What you should do
Up to and including the line with "The rule is", please reproduce the lines below exactly, beginning with the first.

Stored items from a collection

'''

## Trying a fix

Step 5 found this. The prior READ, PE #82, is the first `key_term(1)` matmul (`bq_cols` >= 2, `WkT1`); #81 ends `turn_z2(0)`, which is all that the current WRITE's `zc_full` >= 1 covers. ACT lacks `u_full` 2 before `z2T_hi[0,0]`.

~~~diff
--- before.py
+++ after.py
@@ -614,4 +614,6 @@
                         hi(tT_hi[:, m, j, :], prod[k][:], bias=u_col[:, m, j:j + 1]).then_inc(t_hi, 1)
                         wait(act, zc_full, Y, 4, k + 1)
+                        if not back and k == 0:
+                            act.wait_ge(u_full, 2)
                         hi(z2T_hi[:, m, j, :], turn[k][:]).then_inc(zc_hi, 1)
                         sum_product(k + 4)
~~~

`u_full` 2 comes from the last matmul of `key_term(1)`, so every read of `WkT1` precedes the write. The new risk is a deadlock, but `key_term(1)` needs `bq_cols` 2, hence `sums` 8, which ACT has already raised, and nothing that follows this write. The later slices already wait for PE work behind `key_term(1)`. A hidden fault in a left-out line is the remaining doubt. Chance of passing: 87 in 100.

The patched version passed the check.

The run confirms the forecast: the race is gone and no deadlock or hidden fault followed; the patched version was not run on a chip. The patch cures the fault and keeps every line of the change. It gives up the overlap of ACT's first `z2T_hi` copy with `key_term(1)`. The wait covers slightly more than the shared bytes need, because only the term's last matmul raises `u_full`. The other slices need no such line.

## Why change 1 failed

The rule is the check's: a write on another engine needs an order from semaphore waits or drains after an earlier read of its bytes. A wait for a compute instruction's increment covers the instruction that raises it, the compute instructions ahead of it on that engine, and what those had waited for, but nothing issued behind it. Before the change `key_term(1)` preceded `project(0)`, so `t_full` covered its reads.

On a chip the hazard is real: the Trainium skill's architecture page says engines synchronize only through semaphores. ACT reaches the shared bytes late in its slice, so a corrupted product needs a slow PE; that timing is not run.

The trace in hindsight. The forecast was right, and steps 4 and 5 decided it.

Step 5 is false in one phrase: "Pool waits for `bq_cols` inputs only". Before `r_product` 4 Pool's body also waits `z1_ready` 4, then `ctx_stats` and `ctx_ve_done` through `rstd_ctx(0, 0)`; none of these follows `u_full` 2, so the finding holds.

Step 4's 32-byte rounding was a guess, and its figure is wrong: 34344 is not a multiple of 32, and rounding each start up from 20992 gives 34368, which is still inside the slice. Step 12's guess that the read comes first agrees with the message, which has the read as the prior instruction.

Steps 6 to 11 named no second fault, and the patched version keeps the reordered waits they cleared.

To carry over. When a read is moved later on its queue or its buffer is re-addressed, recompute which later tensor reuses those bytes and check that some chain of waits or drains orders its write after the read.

'''

Answer to this exercise
## Trying a fix

Step 5 found this. The prior READ, PE #82, is the first `key_term(1)` matmul (`bq_cols` >= 2, `WkT1`); #81 ends `turn_z2(0)`, which is all that the current WRITE's `zc_full` >= 1 covers. ACT lacks `u_full` 2 before `z2T_hi[0,0]`.

~~~diff
--- before.py
+++ after.py
@@ -614,4 +614,6 @@
                         hi(tT_hi[:, m, j, :], prod[k][:], bias=u_col[:, m, j:j + 1]).then_inc(t_hi, 1)
                         wait(act, zc_full, Y, 4, k + 1)
+                        if not back and k == 0:
+                            act.wait_ge(u_full, 2)
                         hi(z2T_hi[:, m, j, :], turn[k][:]).then_inc(zc_hi, 1)
                         sum_product(k + 4)
~~~

`u_full` 2 comes from the last matmul of `key_term(1)`, so every read of `WkT1` precedes the write. The new risk is a deadlock, but `key_term(1)` needs `bq_cols` 2, hence `sums` 8, which ACT has already raised, and nothing that follows this write. The later slices already wait for PE work behind `key_term(1)`. A hidden fault in a left-out line is the remaining doubt. Chance of passing: 87 in 100.

The patched version passed the check.

The run confirms the forecast: the race is gone and no deadlock or hidden fault followed; the patched version was not run on a chip. The patch cures the fault and keeps every line of the change. It gives up the overlap of ACT's first `z2T_hi` copy with `key_term(1)`. The wait covers slightly more than the shared bytes need, because only the term's last matmul raises `u_full`. The other slices need no such line.

## Why change 1 failed

The rule is the check's: a write on another engine needs an order from semaphore waits or drains after an earlier read of its bytes. A wait for a compute instruction's increment covers the instruction that raises it, the compute instructions ahead of it on that engine, and what those had waited for, but nothing issued behind it. Before the change `key_term(1)` preceded `project(0)`, so `t_full` covered its reads.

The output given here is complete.